Section 3.306(a) of Title 38, Code of Federal Regulations, provides:
A preexisting injury or disease will be considered to have been aggravated by active military, naval, or air service, where there is an increase in disability during such service, unless there is a specific finding that the increase in disability is due to the natural progression of the disease.

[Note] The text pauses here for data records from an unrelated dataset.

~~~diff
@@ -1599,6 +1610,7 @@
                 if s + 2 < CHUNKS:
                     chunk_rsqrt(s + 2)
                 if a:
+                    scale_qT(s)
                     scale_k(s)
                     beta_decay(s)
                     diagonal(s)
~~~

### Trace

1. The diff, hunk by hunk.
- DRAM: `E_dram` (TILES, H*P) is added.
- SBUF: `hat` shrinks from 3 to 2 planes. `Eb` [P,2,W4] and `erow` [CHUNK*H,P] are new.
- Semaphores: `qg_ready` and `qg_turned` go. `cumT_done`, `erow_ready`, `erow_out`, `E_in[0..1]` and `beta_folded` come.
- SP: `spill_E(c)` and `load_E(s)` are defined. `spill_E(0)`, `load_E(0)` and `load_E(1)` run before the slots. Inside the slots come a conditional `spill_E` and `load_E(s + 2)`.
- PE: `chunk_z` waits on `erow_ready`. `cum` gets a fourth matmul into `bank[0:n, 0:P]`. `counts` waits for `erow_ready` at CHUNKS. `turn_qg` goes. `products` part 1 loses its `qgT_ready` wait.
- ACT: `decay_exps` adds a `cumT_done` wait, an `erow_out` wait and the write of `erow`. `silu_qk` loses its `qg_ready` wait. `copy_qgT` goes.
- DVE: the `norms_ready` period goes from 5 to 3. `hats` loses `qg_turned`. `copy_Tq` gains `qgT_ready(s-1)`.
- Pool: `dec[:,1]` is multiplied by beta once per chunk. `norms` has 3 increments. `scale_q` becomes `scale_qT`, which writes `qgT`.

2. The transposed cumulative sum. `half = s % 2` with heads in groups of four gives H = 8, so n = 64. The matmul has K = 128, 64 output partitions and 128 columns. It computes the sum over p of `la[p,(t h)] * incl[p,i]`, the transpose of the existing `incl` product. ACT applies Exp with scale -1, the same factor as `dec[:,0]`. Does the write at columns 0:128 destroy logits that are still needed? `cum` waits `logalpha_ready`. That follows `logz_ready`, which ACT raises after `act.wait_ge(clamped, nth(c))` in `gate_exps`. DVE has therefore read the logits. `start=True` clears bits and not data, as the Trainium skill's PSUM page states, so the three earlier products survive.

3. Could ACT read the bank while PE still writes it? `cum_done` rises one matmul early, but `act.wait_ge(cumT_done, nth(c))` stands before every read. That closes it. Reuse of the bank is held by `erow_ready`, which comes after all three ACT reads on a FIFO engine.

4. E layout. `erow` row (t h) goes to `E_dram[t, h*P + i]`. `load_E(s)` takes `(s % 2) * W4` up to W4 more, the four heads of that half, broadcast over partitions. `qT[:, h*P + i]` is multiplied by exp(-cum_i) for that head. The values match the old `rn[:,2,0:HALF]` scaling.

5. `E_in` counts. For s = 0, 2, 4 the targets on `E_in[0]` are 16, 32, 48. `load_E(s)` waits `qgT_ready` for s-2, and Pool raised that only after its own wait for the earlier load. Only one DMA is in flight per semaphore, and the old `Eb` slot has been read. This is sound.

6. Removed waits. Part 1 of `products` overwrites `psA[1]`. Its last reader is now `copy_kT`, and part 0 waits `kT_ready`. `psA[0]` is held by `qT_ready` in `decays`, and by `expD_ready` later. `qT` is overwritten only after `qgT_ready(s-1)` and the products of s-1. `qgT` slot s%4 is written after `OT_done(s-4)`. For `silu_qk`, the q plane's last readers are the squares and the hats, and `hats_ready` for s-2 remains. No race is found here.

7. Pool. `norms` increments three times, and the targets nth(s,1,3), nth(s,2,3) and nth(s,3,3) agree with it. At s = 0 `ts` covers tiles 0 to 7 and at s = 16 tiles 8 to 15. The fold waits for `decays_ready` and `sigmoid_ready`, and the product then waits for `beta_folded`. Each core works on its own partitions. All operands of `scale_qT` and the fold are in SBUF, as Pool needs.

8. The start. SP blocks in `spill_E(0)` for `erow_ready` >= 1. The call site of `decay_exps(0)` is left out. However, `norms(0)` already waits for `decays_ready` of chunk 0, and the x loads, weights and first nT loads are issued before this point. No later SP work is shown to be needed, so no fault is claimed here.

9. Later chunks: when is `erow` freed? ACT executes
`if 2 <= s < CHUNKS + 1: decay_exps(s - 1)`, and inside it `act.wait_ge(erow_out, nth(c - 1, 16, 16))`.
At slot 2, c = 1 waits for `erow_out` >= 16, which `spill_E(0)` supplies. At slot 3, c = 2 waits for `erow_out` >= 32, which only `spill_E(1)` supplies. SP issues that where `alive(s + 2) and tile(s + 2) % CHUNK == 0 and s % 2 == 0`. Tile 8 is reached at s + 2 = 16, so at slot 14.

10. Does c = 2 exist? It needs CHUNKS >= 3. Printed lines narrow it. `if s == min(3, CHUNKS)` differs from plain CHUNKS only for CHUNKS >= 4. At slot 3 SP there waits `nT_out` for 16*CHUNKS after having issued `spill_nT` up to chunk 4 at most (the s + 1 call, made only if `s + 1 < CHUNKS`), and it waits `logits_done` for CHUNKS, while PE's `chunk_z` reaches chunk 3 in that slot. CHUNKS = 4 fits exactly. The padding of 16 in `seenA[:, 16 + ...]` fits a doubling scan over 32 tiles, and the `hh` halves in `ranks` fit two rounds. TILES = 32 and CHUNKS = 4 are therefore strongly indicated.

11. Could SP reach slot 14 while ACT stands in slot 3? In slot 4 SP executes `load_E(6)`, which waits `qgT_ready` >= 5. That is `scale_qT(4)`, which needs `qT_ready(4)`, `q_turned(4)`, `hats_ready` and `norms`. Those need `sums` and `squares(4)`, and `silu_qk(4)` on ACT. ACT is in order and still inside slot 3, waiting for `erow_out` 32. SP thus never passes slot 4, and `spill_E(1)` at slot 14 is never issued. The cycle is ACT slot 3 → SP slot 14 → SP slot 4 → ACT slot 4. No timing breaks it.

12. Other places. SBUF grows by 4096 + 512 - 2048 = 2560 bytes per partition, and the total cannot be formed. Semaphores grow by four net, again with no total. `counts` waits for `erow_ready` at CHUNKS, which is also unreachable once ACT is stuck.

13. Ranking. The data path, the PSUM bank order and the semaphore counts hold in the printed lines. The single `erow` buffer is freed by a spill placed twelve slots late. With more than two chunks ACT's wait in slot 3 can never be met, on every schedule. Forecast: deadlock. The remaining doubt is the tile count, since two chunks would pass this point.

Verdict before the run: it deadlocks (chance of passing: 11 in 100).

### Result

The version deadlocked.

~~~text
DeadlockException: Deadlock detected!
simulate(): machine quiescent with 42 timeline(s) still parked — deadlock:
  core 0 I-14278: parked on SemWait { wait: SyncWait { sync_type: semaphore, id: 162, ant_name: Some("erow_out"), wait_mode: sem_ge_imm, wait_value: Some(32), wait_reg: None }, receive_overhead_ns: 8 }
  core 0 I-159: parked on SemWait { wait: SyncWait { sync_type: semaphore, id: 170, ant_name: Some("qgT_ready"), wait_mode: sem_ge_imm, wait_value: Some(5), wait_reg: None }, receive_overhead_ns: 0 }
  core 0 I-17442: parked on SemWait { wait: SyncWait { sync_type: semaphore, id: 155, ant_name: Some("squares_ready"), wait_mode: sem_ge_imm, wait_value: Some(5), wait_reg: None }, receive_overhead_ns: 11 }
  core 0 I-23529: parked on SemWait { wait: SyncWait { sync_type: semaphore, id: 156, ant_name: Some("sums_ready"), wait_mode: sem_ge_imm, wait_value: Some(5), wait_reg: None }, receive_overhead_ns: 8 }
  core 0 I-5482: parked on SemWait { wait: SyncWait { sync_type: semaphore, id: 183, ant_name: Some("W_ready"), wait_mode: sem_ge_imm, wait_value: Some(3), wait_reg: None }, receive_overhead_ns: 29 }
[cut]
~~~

(Emphasis added). In Falzone v. Brown, the Court held that the presumption of aggravation created by 38 C.F.R. § 3.306 applies only if there is an increase in severity during service. 8 Vet.App. 398, 402 (1995). The Board found as a matter of fact that the newly submitted records “do not show that there was an increase in the severity of [the appellant’s] psoriasis” during service. R. at 6. There is a plausible basis in the record for the Board’s finding of fact. See Gilbert, 1 Vet.App. at 53 (Court cannot overturn factual determinations of the BVA if there is a plausible basis in the record for such determinations). Therefore, the regulation is not applicable to the appellant’s claim and the Secretary’s motion to remand the claim to the BVA for de novo review in light of the change in 38 C.F.R. § 3.306 will be denied.
IV.
Upon consideration of the record, the appellant’s motion for remand accepted by the Court in lieu of a brief, and the Secretary’s response, also accepted in lieu of a brief, the Court holds that the appellant has not demonstrated that the Board committed either factual or legal error which would warrant reversal or remand. Gilbert, supra; see also Anderson v. City of Bessemer City, 470 U.S. 564, 105 S.Ct. 1504, 84 L.Ed.2d 518 (1985); Danville Plywood Corp. v. United States, 899 F.2d 3 (Fed.Cir.1990). The Court also is satisfied that the BVA decision meets the “reasons or bases” requirements of 38 U.S.C. § 7104(d)(1), and the benefit of the doubt doctrine of 38 U.S.C. § 5107(b). See Gilbert, supra. Accordingly, the appellant’s motion for remand is denied, the Secretary’s motion for remand on other grounds is denied, and the April 4, 1995, decision of the Board of Veterans’ Appeals is AFFIRMED.